Anthony Hall, the leader of the city of Rochester’s anti-violence organization Pathways to Peace and manager of violence prevention, has filed a lawsuit against the city alleging that he was falsely arrested and assaulted by a Rochester police officer during an incident this year.

In the early morning of June 18, Hall was inside the S&T Lounge on North Street. Outside, police were investigating a shooting. According to Hall’s complaint, he exited the bar and approached Investigator Trevor Powell. After a brief conversation he turned to return to the bar, but was stopped by Officer Adam Gorman, the complaint reads.

The complaint claims Gorman asked Hall why he was speaking with Powell inside the perimeter of a crime scene.

“Suddenly, without warning or justification, Gorman seized Mr. Hall, slammed his body against the side of a police car, threw the food he was holding onto the ground, and placed handcuffs upon his wrists in an unreasonably tight manner,” the complaint reads.

The complaint also claims Gorman placed Hall in the back of his police cruiser and told him he was being arrested for being disrespectful towards him, asking him if he was “raised to obey the police.”
Anthony Hall, the leader of the city's Pathways to Peace anti-violence initiative, was a critical figure in the social justice protests of 2020 and 2021. - PHOTO BY GINO FANELLI
  • Anthony Hall, the leader of the city's Pathways to Peace anti-violence initiative, was a critical figure in the social justice protests of 2020 and 2021.

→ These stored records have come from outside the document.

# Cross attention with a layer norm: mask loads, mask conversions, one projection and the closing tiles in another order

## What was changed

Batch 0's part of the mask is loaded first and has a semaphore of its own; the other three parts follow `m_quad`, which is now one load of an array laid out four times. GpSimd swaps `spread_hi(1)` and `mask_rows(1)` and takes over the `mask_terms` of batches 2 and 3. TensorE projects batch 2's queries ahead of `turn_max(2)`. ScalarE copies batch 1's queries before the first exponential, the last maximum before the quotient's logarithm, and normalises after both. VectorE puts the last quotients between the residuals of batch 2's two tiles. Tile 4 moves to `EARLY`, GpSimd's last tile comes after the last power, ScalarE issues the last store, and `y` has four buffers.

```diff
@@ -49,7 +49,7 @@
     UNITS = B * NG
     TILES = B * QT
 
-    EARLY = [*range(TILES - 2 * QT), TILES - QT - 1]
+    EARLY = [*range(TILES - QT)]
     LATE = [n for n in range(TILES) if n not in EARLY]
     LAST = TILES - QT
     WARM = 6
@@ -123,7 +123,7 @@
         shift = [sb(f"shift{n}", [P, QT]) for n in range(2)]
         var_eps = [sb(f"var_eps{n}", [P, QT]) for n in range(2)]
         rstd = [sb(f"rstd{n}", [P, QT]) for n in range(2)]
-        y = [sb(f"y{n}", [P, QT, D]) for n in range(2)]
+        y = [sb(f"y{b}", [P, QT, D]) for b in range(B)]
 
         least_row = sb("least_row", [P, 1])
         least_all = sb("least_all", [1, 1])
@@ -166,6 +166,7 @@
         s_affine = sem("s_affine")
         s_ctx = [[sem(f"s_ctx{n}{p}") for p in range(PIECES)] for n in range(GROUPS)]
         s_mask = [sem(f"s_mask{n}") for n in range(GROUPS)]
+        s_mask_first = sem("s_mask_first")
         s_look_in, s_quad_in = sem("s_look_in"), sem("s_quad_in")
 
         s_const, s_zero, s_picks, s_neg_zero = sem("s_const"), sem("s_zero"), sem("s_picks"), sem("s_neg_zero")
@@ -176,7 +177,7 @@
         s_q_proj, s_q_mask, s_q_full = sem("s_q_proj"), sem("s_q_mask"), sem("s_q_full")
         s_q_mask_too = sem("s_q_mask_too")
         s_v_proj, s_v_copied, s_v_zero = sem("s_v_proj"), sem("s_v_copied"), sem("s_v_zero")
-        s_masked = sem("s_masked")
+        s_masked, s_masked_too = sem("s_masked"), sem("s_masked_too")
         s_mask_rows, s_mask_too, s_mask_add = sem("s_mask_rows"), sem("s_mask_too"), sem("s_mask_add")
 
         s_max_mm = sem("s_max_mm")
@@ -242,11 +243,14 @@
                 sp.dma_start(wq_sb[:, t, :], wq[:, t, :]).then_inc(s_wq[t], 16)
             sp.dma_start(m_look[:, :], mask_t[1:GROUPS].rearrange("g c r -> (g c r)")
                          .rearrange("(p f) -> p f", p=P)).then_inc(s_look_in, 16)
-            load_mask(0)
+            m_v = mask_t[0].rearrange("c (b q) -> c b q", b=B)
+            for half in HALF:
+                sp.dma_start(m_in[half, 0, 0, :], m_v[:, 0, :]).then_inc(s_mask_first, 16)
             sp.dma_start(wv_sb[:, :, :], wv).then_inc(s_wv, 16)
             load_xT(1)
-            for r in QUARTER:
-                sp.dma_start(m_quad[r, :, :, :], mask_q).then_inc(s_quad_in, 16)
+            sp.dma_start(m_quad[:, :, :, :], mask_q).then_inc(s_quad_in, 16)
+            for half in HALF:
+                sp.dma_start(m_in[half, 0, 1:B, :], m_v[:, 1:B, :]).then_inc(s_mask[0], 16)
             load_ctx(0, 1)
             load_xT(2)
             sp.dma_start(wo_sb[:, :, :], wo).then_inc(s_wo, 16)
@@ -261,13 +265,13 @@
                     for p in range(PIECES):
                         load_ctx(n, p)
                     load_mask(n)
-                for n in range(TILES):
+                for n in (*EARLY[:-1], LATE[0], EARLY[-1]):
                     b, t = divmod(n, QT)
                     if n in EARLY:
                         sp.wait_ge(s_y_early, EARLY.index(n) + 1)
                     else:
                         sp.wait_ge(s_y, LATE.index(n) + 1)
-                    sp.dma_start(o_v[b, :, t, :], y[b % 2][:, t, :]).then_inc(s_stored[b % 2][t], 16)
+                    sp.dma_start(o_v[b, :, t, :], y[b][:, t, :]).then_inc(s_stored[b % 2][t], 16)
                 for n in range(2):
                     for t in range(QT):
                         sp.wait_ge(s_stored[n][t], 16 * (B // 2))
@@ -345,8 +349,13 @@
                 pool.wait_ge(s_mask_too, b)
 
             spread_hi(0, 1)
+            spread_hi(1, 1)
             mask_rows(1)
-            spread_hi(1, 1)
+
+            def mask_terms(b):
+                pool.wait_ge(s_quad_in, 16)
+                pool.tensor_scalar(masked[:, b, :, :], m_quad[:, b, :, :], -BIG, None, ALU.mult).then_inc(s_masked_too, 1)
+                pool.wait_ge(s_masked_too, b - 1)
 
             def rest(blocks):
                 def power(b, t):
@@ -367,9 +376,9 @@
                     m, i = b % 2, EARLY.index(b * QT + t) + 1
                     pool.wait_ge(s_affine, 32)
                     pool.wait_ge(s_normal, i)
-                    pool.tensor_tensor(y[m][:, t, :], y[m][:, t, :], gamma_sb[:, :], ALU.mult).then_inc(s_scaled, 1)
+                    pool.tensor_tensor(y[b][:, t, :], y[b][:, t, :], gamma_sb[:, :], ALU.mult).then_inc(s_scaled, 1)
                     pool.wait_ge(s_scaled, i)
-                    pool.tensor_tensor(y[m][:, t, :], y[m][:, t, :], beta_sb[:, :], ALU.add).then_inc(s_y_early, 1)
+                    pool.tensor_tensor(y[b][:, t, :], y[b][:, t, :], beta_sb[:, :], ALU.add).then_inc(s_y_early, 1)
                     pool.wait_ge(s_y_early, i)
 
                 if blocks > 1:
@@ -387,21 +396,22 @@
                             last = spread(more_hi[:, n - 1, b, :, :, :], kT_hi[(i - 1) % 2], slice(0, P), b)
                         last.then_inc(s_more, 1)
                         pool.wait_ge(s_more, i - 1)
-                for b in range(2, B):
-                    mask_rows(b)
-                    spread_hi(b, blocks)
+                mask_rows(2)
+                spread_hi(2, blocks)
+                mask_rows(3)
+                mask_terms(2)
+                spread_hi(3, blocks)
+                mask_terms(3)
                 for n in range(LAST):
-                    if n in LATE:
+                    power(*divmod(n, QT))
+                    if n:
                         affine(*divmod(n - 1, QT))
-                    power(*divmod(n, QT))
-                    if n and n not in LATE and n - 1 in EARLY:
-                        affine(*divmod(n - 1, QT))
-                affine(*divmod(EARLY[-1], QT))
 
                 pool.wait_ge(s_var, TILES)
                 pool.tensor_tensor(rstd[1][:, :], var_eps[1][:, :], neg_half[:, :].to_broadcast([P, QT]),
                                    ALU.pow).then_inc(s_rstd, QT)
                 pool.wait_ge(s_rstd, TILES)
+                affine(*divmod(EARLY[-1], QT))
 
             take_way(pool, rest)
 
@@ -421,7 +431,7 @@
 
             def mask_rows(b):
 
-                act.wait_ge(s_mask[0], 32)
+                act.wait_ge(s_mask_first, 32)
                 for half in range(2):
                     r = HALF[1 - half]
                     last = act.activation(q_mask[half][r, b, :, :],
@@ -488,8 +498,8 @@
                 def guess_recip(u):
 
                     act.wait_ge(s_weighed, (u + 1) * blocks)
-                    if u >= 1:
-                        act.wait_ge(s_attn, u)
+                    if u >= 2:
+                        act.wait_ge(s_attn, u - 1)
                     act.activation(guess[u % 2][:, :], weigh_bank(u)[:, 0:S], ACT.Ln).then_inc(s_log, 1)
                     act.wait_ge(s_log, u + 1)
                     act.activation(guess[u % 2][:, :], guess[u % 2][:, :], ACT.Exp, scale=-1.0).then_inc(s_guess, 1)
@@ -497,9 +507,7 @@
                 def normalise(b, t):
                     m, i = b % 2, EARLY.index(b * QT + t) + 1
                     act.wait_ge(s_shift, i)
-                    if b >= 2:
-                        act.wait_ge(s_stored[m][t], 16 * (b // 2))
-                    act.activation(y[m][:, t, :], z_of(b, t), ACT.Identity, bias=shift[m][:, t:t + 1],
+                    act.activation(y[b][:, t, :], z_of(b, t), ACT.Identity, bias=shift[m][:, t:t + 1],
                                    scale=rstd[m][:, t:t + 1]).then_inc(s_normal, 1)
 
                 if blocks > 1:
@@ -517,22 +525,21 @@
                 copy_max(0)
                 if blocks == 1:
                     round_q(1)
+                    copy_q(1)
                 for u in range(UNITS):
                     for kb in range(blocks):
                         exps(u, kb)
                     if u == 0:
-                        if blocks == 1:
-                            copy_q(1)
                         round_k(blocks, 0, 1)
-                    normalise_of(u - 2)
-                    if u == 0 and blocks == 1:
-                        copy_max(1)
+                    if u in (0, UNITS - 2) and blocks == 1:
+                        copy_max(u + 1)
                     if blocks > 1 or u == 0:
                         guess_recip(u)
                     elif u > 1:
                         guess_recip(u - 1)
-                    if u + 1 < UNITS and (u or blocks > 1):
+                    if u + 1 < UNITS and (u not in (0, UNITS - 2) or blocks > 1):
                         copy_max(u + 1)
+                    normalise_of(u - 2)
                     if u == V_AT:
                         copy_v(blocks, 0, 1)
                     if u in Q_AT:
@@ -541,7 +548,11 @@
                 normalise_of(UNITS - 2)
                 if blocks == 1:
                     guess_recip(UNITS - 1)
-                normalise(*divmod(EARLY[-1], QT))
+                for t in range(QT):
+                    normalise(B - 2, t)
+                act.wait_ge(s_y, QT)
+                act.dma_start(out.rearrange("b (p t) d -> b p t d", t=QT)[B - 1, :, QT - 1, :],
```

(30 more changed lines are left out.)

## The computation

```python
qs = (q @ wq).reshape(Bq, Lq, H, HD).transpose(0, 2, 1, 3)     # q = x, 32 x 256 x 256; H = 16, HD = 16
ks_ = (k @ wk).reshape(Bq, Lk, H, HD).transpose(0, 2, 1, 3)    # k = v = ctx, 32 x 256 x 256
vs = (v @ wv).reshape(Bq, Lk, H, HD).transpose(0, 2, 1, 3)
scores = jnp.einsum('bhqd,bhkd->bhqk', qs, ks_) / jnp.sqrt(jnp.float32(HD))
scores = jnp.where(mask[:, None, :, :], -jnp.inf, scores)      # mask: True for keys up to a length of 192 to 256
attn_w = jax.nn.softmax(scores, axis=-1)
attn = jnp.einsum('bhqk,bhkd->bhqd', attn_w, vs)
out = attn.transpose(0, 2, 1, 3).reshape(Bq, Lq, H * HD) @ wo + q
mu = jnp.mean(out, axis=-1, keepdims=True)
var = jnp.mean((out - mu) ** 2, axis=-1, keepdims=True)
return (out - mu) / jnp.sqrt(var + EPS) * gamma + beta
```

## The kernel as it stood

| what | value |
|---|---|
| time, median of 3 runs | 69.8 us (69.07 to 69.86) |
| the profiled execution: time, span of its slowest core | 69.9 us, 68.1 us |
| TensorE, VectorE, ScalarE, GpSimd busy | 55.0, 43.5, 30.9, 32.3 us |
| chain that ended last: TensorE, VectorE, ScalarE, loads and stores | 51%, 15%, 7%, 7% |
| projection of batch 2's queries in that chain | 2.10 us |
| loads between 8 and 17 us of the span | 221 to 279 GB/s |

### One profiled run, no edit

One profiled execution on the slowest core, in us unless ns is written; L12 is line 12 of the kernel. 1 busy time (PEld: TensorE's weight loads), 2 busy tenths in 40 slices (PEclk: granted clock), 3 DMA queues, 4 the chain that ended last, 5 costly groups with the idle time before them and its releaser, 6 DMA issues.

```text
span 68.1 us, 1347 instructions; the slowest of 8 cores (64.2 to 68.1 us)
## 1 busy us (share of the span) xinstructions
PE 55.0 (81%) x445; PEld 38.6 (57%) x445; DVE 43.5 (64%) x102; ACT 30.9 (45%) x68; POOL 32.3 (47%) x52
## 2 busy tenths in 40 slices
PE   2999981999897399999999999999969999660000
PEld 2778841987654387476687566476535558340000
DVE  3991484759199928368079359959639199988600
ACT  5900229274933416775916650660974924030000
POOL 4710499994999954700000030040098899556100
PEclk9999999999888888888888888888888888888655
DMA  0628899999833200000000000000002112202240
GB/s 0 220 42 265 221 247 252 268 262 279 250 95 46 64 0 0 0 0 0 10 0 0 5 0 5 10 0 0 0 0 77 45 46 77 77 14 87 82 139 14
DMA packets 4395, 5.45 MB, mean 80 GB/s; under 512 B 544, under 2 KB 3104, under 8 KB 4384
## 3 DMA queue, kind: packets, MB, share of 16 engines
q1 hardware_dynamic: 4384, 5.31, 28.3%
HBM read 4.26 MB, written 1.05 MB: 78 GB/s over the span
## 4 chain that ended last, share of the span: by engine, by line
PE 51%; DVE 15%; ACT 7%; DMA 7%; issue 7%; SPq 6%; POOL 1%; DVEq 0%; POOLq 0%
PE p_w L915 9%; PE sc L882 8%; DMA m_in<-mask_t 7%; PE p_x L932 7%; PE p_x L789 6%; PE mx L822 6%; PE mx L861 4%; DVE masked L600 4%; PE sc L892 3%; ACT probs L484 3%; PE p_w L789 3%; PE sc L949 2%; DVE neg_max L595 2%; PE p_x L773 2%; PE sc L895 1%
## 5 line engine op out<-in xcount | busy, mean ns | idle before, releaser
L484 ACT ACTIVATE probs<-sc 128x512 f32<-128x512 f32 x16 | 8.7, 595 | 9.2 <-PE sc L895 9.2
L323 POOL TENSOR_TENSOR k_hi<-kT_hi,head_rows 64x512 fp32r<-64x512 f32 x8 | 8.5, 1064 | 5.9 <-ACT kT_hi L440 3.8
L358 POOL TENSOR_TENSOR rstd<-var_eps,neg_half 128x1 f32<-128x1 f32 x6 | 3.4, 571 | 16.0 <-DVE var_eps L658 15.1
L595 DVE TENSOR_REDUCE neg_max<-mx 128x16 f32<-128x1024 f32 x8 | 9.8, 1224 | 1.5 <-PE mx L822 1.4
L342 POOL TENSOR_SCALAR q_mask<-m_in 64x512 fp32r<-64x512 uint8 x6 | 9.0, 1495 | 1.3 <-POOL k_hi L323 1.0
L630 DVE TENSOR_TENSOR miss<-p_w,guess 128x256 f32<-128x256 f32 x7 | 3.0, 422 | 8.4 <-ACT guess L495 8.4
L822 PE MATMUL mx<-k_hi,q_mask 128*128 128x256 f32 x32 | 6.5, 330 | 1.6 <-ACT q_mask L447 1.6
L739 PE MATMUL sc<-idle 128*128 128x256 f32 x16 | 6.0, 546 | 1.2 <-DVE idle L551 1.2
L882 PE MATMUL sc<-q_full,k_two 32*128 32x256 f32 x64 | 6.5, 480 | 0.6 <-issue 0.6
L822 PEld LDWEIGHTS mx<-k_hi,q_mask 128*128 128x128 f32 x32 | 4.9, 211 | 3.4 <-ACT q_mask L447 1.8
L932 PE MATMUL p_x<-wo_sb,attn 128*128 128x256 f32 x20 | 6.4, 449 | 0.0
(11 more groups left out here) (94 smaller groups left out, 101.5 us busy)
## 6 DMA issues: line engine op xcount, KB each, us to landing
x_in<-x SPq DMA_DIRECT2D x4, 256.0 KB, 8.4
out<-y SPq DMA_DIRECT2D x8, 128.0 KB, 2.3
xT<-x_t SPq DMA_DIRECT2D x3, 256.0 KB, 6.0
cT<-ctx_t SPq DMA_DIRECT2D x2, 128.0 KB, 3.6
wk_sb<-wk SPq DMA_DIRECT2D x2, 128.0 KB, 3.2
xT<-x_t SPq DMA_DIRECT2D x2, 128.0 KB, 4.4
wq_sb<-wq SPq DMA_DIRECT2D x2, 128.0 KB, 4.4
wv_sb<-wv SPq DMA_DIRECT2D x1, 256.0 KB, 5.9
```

Hall was charged with second-degree obstruction of governmental administration, a misdemeanor. The charges were later dropped.

Hall is seeking punitive damages and wants a court to order the Rochester Police Department to reform how it investigates use of force complaints, and to hire a monitor to oversee those changes.

A spokesperson for the city of Rochester said the city had not yet been served with a lawsuit. When served, they said, the matter will be litigated in court

Gorman, 27, has been on the Rochester police force for six years and has no sustained cases of misconduct, according to an RPD database of sustained disciplinary cases. The lawsuit claims, however, he has a documented history of using force, pointing specifically to performance reviews and mandated training Gorman had to undergo.

“Officer Gorman has been involved in many uses of force,” Sgt. Agustin Gonzalez stated in a 2019 performance review, quoted in the lawsuit. “Even though all of his uses of force have been justified, I would like him to learn to have more patience in dealing with difficult subjects.”

Hall is represented by Elliot Shields, the attorney who is also litigating a case against the city of Rochester over the police department’s response to social justice protests in 2020 and 2021. Hall is one of the many plaintiffs suing the city in that case.

Hall sued the city in 2021 claiming an RPD officer falsely arrested him and two others as the result of a 2018 incident. Shields also represented Hall in that case.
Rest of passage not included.